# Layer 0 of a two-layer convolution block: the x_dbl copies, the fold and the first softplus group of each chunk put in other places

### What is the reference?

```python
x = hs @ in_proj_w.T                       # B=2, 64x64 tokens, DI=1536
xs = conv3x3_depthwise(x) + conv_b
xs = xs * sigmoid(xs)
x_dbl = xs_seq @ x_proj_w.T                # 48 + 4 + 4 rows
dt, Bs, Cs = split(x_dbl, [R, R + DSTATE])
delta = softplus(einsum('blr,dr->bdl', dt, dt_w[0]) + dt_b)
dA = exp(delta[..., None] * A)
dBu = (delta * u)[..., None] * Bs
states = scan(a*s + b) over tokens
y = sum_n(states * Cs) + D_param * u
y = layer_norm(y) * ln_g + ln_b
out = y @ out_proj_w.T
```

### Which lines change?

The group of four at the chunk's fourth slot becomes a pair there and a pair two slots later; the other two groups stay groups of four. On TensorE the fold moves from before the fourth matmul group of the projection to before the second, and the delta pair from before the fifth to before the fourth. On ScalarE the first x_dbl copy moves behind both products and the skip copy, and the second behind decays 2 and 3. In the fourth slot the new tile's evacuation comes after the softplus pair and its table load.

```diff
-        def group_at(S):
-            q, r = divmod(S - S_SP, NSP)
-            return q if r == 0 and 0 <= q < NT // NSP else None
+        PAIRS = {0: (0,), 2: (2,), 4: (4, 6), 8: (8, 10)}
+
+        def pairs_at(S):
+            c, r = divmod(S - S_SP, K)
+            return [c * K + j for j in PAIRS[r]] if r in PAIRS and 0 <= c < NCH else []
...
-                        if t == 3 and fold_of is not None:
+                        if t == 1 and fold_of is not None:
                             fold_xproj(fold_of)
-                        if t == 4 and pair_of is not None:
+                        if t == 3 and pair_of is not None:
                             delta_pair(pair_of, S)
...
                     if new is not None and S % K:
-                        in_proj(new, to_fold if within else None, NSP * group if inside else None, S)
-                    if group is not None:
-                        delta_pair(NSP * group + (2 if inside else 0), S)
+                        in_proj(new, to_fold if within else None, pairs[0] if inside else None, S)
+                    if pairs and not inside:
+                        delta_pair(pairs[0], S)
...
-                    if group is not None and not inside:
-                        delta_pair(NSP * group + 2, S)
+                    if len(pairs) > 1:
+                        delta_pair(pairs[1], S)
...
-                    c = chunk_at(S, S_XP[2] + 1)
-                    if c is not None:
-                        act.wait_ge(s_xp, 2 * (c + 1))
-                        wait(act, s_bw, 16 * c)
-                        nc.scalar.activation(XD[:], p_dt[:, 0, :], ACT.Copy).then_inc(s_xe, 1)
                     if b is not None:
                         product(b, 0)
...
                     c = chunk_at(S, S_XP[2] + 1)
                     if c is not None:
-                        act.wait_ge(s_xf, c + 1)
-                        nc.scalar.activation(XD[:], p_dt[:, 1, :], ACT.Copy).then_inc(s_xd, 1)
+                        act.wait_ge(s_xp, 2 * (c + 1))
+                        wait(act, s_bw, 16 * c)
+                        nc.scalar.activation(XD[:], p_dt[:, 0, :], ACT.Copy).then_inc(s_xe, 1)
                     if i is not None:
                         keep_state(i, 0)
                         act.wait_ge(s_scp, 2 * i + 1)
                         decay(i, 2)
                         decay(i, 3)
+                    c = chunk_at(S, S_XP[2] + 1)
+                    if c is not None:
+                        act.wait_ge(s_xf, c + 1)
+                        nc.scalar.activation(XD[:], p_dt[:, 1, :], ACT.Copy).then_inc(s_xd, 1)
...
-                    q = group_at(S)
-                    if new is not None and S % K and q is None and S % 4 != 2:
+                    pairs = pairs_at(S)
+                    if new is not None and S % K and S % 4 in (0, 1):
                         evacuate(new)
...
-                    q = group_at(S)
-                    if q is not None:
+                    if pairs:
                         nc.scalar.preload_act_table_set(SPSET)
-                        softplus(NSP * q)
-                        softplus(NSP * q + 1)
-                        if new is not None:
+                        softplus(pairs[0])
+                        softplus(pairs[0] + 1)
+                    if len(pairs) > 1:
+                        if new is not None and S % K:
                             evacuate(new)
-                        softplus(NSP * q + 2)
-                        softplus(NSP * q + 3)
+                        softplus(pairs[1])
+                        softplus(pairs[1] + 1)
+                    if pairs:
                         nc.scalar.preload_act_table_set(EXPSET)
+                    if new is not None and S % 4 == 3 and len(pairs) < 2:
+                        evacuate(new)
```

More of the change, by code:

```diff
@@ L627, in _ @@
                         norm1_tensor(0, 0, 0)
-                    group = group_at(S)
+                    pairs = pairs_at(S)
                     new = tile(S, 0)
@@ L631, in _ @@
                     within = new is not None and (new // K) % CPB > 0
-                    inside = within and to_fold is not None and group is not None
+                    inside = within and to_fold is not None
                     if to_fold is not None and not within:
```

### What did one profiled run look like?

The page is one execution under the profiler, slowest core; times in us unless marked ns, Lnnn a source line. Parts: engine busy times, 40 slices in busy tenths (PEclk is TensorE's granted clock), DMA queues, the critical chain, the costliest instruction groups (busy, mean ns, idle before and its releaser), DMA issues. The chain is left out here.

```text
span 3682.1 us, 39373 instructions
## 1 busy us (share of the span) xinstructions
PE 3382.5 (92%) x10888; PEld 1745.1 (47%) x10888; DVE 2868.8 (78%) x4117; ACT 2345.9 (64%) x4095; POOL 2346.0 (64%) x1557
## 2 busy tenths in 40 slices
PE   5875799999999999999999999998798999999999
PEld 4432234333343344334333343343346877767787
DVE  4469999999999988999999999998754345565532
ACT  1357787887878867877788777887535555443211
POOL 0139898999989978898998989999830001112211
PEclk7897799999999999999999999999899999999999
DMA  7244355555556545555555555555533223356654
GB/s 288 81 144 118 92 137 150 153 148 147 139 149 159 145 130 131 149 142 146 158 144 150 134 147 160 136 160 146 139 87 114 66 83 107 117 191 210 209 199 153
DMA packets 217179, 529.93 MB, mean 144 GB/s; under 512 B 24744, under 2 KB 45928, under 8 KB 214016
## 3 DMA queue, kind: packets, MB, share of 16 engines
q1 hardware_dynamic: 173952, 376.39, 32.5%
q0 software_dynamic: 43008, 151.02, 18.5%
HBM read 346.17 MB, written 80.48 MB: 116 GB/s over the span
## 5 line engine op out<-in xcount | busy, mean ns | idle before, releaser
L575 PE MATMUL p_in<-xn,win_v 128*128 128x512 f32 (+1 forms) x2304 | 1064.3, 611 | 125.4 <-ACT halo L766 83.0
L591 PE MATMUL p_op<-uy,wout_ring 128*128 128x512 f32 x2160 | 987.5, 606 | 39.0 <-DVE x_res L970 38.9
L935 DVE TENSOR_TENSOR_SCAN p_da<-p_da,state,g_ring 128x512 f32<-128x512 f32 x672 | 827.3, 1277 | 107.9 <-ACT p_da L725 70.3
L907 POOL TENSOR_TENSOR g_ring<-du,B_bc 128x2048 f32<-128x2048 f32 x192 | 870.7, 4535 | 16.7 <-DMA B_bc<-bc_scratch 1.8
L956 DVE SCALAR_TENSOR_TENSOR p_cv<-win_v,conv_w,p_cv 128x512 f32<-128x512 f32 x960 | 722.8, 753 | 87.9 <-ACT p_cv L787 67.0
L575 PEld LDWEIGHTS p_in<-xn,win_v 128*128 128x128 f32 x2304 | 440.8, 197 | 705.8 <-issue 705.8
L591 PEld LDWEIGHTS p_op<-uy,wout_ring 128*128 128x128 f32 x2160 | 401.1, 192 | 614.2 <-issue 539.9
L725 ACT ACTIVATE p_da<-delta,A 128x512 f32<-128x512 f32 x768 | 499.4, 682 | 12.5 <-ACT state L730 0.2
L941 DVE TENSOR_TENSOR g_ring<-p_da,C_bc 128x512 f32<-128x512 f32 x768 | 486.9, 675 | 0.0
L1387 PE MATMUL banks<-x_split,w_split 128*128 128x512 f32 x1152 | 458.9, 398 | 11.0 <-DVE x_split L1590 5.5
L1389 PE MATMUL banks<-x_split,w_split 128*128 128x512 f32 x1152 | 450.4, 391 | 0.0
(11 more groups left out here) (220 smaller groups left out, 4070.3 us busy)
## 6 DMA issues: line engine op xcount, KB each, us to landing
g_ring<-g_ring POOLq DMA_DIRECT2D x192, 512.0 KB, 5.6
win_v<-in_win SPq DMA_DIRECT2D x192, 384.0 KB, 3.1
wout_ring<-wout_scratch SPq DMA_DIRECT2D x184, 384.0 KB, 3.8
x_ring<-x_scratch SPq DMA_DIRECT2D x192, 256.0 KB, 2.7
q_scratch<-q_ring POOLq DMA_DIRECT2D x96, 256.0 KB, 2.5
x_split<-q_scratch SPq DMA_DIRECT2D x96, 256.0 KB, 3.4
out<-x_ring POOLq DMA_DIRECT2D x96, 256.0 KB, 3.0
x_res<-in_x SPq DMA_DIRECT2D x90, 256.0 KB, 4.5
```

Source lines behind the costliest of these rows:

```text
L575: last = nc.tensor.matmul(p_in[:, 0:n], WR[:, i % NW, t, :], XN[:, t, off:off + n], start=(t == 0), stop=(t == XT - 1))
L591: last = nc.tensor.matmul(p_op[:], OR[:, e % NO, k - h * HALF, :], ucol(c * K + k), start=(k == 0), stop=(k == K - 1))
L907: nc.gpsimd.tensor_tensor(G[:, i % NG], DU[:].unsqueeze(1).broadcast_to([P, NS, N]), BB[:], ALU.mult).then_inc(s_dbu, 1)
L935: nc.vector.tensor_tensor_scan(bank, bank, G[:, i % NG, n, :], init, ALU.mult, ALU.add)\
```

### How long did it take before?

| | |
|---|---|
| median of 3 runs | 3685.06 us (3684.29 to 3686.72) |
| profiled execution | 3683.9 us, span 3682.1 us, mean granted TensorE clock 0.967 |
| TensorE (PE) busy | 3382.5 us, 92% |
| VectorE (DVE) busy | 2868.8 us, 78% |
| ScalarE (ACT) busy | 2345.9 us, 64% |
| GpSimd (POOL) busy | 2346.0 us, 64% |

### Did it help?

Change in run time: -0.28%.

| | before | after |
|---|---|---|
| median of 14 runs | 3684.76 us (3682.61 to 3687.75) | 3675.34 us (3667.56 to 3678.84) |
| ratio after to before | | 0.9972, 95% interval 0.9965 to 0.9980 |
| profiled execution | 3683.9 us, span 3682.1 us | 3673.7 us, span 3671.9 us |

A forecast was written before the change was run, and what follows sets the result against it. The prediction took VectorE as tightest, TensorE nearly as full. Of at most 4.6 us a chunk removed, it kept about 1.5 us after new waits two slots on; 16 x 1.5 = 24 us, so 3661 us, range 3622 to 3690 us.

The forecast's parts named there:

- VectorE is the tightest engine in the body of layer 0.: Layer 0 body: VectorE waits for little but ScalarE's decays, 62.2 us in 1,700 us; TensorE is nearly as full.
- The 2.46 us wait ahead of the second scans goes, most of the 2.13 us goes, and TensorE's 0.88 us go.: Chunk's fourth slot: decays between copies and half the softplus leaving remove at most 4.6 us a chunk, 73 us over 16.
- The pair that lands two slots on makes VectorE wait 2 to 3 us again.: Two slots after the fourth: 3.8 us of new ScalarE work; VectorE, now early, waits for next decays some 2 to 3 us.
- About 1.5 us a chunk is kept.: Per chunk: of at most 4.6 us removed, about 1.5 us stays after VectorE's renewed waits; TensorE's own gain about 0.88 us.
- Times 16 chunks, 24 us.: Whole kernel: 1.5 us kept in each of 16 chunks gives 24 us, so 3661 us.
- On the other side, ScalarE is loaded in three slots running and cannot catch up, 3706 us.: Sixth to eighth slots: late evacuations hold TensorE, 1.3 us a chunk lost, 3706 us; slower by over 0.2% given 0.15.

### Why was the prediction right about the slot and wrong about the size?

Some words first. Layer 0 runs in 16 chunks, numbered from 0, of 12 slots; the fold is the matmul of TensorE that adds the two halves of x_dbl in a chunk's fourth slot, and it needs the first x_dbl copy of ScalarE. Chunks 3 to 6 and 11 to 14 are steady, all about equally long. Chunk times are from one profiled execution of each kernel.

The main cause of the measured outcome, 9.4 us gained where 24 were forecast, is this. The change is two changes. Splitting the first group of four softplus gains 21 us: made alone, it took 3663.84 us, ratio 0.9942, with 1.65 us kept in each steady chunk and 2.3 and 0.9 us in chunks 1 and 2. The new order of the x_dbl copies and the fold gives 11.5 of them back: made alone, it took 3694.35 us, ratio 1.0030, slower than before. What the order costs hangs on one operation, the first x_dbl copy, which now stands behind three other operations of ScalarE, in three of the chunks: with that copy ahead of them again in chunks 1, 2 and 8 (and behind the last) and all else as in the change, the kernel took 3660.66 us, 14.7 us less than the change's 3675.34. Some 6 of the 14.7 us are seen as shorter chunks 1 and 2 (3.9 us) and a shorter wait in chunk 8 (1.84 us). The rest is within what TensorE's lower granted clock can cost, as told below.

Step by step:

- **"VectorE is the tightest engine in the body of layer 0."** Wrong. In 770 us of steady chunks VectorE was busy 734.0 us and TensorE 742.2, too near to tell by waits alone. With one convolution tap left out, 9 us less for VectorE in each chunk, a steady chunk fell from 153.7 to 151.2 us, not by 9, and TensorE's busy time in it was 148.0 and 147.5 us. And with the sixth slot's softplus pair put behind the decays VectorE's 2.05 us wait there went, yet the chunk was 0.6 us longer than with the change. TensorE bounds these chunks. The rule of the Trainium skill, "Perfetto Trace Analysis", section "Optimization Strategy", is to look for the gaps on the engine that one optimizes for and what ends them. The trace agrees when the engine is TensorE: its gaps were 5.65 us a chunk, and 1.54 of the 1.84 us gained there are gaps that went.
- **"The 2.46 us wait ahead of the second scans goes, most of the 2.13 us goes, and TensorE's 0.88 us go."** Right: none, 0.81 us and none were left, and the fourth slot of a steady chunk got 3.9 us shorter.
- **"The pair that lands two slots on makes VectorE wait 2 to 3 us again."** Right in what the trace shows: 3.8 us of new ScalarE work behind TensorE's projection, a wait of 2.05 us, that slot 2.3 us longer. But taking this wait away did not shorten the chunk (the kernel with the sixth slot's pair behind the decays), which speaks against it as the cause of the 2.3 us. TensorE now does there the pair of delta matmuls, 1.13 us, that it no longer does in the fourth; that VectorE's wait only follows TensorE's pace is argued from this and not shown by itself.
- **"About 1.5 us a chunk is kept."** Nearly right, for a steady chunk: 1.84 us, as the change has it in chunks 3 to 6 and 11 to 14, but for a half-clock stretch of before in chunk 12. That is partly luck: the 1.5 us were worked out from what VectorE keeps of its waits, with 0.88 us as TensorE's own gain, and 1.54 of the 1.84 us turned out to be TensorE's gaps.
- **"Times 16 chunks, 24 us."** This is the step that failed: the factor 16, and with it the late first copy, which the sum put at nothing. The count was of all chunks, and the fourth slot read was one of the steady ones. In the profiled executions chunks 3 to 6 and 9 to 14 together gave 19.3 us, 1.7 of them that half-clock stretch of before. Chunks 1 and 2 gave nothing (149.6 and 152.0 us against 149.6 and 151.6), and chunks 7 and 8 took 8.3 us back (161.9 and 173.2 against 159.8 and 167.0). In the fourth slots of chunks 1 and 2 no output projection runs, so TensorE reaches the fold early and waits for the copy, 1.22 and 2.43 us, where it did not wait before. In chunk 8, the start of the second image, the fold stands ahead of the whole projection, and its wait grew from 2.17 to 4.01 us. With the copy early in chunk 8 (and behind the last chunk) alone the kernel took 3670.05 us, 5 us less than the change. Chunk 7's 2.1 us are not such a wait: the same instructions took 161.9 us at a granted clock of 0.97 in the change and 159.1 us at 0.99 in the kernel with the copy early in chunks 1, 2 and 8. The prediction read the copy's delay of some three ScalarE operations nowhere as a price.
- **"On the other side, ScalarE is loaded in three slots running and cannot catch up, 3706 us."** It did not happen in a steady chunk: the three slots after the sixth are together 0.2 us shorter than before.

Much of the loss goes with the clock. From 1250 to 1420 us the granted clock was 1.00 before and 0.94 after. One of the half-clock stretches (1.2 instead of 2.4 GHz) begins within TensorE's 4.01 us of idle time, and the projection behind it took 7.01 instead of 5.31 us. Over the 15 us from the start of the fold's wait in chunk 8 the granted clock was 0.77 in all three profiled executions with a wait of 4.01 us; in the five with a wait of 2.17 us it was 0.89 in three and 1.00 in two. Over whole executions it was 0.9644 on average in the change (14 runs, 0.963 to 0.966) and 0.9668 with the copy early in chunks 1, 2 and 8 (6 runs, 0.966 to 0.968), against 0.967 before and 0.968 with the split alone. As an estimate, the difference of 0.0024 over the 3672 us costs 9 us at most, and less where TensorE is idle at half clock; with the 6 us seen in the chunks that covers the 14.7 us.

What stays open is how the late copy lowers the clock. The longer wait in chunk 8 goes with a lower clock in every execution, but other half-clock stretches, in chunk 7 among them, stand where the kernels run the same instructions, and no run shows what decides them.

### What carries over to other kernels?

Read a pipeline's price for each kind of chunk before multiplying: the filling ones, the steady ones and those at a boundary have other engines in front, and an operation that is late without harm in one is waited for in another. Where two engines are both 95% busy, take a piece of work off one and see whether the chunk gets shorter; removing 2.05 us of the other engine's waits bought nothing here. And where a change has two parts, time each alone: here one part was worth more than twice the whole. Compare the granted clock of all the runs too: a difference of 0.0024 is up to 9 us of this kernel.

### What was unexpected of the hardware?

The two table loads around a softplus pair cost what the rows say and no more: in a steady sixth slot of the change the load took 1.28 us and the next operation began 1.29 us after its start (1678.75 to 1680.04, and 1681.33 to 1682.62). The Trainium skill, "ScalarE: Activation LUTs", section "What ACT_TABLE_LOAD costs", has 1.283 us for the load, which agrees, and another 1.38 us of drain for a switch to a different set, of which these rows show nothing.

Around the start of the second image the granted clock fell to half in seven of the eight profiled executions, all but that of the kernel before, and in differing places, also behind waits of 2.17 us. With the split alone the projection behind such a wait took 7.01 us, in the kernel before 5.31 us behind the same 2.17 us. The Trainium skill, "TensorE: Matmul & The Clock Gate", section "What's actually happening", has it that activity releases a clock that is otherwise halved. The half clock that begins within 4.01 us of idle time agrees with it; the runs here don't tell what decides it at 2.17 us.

● **TASK STATEMENT**:
How many of the lines in the records include the string "return"? Reply with the number alone.

● **RESPONSE**:
2